Wrong.  Except when SEEK_END fails, we screw up and claim it extends
to offset -1.  More wrong.

Fortunately, these seeks are very unlikely to fail.  Fix it anyway, by
returning failure.  The caller will then pretend there are no holes.
Inaccurate, but safe.

Signed-off-by: Markus Armbruster <armbru@redhat.com>
---
 block/raw-posix.c | 5 +++--
 1 file changed, 3 insertions(+), 2 deletions(-)

Comments

Max Reitz Nov. 13, 2014, 10:22 a.m. UTC | #1
On 2014-11-13 at 11:17, Markus Armbruster wrote:
> When SEEK_HOLE tells us we're in a hole, we try SEEK_DATA to find its
> end.  When that fails, we pretend the hole extends to the end of file.
> Wrong.  Except when SEEK_END fails, we screw up and claim it extends
> to offset -1.  More wrong.
>
> Fortunately, these seeks are very unlikely to fail.  Fix it anyway, by
> returning failure.  The caller will then pretend there are no holes.
> Inaccurate, but safe.
>
> Signed-off-by: Markus Armbruster <armbru@redhat.com>
> ---
>   block/raw-posix.c | 5 +++--
>   1 file changed, 3 insertions(+), 2 deletions(-)

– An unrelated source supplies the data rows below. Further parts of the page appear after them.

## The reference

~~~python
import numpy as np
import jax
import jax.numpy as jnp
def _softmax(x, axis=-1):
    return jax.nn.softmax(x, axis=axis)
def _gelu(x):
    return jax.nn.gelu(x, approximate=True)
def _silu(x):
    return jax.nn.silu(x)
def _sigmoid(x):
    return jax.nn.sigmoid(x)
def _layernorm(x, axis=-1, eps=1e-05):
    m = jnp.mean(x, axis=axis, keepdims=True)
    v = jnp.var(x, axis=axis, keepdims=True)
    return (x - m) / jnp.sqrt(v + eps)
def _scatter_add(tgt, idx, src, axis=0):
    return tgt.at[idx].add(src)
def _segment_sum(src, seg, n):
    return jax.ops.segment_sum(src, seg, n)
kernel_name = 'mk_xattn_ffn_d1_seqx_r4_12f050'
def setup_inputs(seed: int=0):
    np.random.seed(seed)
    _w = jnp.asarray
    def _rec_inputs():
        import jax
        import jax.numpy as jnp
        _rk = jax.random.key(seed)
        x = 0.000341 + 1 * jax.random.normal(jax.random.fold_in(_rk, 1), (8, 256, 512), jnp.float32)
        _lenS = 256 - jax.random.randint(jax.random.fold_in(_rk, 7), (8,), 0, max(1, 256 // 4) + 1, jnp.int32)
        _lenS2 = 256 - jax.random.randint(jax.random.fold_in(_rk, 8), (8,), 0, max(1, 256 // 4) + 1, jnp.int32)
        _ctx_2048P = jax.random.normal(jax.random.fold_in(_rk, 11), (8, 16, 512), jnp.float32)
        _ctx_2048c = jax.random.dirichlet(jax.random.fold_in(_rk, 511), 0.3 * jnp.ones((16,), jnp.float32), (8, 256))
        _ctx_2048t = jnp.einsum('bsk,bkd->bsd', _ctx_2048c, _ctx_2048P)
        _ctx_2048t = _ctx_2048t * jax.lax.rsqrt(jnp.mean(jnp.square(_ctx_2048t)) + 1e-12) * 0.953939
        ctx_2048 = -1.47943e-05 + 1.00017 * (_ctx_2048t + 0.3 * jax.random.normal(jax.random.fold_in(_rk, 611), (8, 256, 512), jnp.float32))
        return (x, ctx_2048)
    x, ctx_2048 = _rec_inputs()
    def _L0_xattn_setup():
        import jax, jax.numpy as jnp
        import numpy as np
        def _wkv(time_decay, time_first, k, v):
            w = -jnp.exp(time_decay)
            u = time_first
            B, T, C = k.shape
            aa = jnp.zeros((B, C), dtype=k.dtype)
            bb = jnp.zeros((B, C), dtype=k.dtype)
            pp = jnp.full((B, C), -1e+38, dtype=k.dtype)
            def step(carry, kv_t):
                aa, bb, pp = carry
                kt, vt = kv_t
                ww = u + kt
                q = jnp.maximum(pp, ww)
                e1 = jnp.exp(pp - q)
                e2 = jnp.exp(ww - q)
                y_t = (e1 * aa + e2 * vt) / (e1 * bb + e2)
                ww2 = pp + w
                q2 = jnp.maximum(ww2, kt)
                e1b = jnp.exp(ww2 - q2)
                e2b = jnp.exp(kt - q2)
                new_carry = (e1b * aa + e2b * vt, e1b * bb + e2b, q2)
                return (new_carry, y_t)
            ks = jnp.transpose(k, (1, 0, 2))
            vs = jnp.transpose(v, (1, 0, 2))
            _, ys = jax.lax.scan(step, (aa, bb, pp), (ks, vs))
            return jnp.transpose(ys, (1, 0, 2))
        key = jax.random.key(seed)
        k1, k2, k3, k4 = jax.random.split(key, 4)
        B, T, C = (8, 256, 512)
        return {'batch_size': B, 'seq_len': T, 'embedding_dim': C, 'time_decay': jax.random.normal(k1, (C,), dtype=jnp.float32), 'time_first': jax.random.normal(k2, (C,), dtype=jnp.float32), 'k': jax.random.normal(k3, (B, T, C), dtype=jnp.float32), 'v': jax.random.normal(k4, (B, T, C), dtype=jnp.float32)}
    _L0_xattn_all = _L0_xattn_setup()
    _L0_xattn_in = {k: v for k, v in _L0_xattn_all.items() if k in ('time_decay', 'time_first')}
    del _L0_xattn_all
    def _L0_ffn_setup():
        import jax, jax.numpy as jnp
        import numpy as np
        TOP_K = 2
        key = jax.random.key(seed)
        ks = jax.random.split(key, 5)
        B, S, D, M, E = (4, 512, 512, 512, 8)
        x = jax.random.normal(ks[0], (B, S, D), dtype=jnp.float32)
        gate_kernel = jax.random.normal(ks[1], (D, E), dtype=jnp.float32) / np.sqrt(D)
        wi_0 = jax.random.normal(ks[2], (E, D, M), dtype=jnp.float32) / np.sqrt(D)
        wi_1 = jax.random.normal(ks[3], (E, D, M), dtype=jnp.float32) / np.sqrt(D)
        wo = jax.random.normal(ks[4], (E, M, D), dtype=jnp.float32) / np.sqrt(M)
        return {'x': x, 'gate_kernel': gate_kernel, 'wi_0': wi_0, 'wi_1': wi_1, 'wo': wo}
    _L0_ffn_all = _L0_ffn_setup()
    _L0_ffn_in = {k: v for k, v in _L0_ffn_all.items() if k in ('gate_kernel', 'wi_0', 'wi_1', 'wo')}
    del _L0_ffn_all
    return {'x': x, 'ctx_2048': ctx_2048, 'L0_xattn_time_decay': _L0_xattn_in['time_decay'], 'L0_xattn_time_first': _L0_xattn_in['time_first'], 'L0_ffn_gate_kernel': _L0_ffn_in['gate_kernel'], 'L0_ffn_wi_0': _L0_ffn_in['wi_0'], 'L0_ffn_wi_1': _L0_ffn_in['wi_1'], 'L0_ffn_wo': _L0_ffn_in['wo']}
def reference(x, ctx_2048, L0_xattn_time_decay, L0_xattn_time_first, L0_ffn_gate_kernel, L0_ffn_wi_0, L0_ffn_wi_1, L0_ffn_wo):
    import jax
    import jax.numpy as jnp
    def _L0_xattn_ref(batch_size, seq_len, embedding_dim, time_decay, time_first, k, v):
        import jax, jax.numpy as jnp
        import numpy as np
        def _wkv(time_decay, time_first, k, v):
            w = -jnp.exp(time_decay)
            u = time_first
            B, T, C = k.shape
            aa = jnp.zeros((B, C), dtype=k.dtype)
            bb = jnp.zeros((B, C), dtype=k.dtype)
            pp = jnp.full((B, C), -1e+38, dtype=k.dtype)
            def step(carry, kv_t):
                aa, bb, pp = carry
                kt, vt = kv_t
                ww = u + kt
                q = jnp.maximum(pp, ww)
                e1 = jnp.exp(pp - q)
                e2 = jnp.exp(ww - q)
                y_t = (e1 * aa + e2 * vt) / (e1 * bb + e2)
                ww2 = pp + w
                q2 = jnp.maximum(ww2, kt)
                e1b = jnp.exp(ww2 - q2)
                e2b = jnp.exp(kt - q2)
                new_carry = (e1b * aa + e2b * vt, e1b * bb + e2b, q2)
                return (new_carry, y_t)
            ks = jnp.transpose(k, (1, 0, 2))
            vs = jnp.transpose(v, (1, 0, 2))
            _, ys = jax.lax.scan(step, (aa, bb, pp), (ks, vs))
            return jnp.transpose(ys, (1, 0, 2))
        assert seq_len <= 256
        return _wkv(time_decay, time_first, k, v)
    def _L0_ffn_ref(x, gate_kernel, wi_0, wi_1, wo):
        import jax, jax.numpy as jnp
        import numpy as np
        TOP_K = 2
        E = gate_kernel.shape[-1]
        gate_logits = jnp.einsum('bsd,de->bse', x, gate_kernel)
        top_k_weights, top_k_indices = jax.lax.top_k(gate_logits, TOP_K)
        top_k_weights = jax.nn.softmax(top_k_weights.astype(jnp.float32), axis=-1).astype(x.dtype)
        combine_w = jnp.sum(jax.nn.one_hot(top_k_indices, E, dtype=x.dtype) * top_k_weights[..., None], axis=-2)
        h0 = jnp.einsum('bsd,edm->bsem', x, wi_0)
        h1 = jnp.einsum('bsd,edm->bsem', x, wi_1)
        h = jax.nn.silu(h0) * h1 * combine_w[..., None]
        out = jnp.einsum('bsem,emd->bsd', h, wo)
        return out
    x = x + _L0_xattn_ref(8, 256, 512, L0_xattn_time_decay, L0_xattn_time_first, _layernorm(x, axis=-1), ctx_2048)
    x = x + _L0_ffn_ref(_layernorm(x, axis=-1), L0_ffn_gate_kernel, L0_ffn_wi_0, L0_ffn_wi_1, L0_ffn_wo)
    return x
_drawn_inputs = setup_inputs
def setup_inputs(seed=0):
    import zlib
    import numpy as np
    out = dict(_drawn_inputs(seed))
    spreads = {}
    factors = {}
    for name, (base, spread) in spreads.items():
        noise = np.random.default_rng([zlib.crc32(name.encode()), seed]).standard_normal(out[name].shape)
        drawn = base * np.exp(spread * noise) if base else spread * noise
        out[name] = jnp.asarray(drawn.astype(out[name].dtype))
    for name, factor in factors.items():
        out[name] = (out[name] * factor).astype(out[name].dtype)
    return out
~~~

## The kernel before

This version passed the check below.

Reviewed-by: Max Reitz <mreitz@redhat.com>
Kevin Wolf Nov. 13, 2014, 1:03 p.m. UTC | #2
Am 13.11.2014 um 11:17 hat Markus Armbruster geschrieben:
> When SEEK_HOLE tells us we're in a hole, we try SEEK_DATA to find its
> end.  When that fails, we pretend the hole extends to the end of file.
> Wrong.

Wrong only in some cases, see below.

> Except when SEEK_END fails, we screw up and claim it extends
> to offset -1.  More wrong.
> 
> Fortunately, these seeks are very unlikely to fail.  Fix it anyway, by
> returning failure.  The caller will then pretend there are no holes.
> Inaccurate, but safe.
> 
> Signed-off-by: Markus Armbruster <armbru@redhat.com>
> ---
>  block/raw-posix.c | 5 +++--
>  1 file changed, 3 insertions(+), 2 deletions(-)
> 
> diff --git a/block/raw-posix.c b/block/raw-posix.c
> index fd80d84..2a12a50 100644
> --- a/block/raw-posix.c
> +++ b/block/raw-posix.c
> @@ -1494,8 +1494,9 @@ static int try_seek_hole(BlockDriverState *bs, off_t start, off_t *data,
>      } else {
>          /* On a hole.  We need another syscall to find its end.  */
>          *data = lseek(s->fd, start, SEEK_DATA);
> -        if (*data == -1) {
> -            *data = lseek(s->fd, 0, SEEK_END);
> +        if (*data < 0) {
> +            /* no idea where the hole ends, give up (unlikely to happen) */

Not quite unlikely. If the file ends with a sparse area, we'll get
-1/ENXIO here.

lseek() with SEEK_DATA starting in a hole when there is no data until
EOF is actually the part that isn't documented in the man page, but
ENXIO is what I'm seeing here on RHEL 7.

> +            return -errno;
>          }
>      }

Kevin
Eric Blake Nov. 13, 2014, 2:52 p.m. UTC | #3
On 11/13/2014 06:03 AM, Kevin Wolf wrote:
> Am 13.11.2014 um 11:17 hat Markus Armbruster geschrieben:
>> When SEEK_HOLE tells us we're in a hole, we try SEEK_DATA to find its
>> end.  When that fails, we pretend the hole extends to the end of file.
>> Wrong.
> 
> Wrong only in some cases, see below.
> 
>> Except when SEEK_END fails, we screw up and claim it extends
>> to offset -1.  More wrong.


>> +++ b/block/raw-posix.c
>> @@ -1494,8 +1494,9 @@ static int try_seek_hole(BlockDriverState *bs, off_t start, off_t *data,
>>      } else {
>>          /* On a hole.  We need another syscall to find its end.  */
>>          *data = lseek(s->fd, start, SEEK_DATA);
>> -        if (*data == -1) {
>> -            *data = lseek(s->fd, 0, SEEK_END);
>> +        if (*data < 0) {
>> +            /* no idea where the hole ends, give up (unlikely to happen) */
> 
> Not quite unlikely. If the file ends with a sparse area, we'll get
> -1/ENXIO here.
> 
> lseek() with SEEK_DATA starting in a hole when there is no data until
> EOF is actually the part that isn't documented in the man page, but
> ENXIO is what I'm seeing here on RHEL 7.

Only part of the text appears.